Take your bike to a bike shop and get them to give it a good service, then help with a bike fit, even if only basic. If your old bike is broken in some way, and honourable shop will tell you.
Knee over the pedal spindle is a theory that was discredited back when your bike was new. It's still used by some fitters, even professional ones, but it means nothing.
To get your saddle height right, sit on the bike and put your HEEL on the pedal - if your knee just straightens, you're pretty close to right. It doesn't hurt if your saddle is a little low, just not too much.
The stem test doesn't really mean anything either. Base it on how comfortable you feel, the trouble being that you need some miles under your wheels to get your body used to cycling. You adjust reach by changing the neck (that holds the bars), not by shifting the saddle backwards and forwards.
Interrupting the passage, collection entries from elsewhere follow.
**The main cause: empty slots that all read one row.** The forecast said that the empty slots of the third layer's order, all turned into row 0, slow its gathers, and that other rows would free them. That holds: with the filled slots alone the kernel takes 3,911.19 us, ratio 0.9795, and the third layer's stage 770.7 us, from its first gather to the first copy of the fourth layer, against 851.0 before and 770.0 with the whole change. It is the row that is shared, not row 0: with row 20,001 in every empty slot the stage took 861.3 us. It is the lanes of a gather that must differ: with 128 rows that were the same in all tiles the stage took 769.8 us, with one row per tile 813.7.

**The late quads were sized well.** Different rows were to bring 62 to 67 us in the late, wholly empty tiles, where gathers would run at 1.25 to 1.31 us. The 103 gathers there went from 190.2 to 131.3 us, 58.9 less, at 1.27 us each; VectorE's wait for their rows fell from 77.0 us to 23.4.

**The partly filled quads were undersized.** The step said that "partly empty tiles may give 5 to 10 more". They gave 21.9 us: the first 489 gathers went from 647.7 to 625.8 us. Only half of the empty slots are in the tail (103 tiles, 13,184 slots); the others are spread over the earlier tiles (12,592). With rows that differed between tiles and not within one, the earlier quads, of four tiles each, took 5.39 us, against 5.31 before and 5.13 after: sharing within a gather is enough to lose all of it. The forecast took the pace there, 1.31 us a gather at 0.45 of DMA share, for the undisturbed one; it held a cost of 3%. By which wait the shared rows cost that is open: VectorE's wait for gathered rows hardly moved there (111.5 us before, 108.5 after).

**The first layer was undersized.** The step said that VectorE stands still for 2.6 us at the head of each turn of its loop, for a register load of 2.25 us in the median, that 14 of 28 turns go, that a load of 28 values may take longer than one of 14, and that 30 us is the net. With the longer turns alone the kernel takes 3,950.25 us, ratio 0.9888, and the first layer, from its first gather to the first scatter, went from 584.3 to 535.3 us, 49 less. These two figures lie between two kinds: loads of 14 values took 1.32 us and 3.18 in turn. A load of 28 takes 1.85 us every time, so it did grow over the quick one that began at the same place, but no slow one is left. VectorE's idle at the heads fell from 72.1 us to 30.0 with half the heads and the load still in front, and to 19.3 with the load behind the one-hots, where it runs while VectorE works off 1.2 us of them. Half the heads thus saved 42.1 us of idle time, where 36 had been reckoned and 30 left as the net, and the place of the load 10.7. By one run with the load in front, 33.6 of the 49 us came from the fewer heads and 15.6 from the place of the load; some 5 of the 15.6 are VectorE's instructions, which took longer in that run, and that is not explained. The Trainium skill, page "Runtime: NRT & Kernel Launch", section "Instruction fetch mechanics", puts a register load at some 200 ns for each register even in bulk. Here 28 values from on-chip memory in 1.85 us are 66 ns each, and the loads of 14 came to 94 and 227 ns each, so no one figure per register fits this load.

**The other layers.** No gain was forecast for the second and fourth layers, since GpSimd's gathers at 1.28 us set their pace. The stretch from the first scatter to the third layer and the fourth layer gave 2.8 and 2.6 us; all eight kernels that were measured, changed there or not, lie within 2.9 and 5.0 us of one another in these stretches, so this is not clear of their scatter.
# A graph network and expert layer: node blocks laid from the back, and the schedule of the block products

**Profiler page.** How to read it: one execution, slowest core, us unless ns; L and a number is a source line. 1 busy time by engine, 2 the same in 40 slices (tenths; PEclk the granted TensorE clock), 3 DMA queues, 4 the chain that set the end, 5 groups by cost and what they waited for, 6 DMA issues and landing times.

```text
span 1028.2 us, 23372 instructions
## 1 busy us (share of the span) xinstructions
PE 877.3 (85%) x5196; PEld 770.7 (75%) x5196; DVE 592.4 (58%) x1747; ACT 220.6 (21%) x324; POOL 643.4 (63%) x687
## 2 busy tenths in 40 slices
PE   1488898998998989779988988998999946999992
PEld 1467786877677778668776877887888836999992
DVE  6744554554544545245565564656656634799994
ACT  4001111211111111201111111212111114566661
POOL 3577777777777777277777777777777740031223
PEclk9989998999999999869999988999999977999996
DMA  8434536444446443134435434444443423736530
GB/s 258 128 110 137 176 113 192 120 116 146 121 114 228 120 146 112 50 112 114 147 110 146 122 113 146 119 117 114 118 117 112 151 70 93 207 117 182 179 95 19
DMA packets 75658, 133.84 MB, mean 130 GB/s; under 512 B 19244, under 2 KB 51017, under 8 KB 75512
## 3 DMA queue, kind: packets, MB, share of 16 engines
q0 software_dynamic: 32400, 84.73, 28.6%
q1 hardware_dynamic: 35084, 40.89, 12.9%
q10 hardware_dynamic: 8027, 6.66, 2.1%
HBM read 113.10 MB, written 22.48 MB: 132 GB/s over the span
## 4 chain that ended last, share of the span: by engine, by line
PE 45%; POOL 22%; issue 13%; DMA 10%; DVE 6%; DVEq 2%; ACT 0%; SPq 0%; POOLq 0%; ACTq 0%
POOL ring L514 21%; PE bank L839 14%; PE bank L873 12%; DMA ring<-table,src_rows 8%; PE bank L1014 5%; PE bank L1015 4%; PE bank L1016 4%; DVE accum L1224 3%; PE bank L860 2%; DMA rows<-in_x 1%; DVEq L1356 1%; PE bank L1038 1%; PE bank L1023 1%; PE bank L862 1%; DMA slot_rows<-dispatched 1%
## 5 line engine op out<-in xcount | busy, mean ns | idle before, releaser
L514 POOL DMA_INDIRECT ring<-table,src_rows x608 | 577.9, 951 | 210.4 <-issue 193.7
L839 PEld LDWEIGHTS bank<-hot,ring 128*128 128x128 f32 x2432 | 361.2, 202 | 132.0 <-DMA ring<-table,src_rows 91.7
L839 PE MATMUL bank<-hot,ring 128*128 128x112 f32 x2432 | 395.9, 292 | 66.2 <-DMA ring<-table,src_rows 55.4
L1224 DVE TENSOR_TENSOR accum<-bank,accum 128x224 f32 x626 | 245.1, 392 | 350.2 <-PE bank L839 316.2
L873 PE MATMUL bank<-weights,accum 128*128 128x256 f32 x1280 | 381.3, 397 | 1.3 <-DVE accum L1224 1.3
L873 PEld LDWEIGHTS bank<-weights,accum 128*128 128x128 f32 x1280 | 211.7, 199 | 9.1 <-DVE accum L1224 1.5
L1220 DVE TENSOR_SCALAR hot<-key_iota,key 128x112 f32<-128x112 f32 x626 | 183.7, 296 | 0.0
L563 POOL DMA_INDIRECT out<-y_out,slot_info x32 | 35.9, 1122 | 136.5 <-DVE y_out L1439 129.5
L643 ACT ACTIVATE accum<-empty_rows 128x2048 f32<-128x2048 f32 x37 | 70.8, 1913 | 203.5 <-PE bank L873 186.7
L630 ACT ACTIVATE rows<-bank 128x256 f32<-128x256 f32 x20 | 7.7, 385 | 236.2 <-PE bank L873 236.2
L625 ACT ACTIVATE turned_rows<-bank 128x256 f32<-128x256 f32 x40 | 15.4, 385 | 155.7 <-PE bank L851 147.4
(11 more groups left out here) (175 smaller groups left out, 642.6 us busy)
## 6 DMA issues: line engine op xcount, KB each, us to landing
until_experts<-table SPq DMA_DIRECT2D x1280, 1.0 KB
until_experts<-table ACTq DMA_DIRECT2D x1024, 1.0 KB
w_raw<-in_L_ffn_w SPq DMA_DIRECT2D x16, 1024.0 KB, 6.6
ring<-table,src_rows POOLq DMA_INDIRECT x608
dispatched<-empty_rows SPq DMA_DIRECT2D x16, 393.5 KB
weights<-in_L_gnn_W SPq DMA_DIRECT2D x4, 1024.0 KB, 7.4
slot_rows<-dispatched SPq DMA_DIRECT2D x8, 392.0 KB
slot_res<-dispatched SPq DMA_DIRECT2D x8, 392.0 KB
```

You move the saddle to give you balanced position on the bike. For the moment, just put it in the centre of the seat rails.
You change the height of the bars either by moving the neck up and down the bars or buying a new neck. You can buy adjustable necks which can be useful. If you're lucky enough to have a bike with a quill stem, you can loosen the bolt at the top and slide the whole thing up and down - the bike shop will help here.
Constantly changing your grip is not a bad thing, it just means that you're varying the pressure on your hands and changing the angle of your back. It's all good and is why so many of us prefer drop bars because even on the top of the bars, you have a lot of hand positions to choose from.
Basically though, get your bike sorted out by a mechanic, get him to give you a basic bike fit, then ride the wheels off it. Eventually you'll know whether you want/need a new bike, but I'd give it six to twelve months. Equally, some never replace the old bike.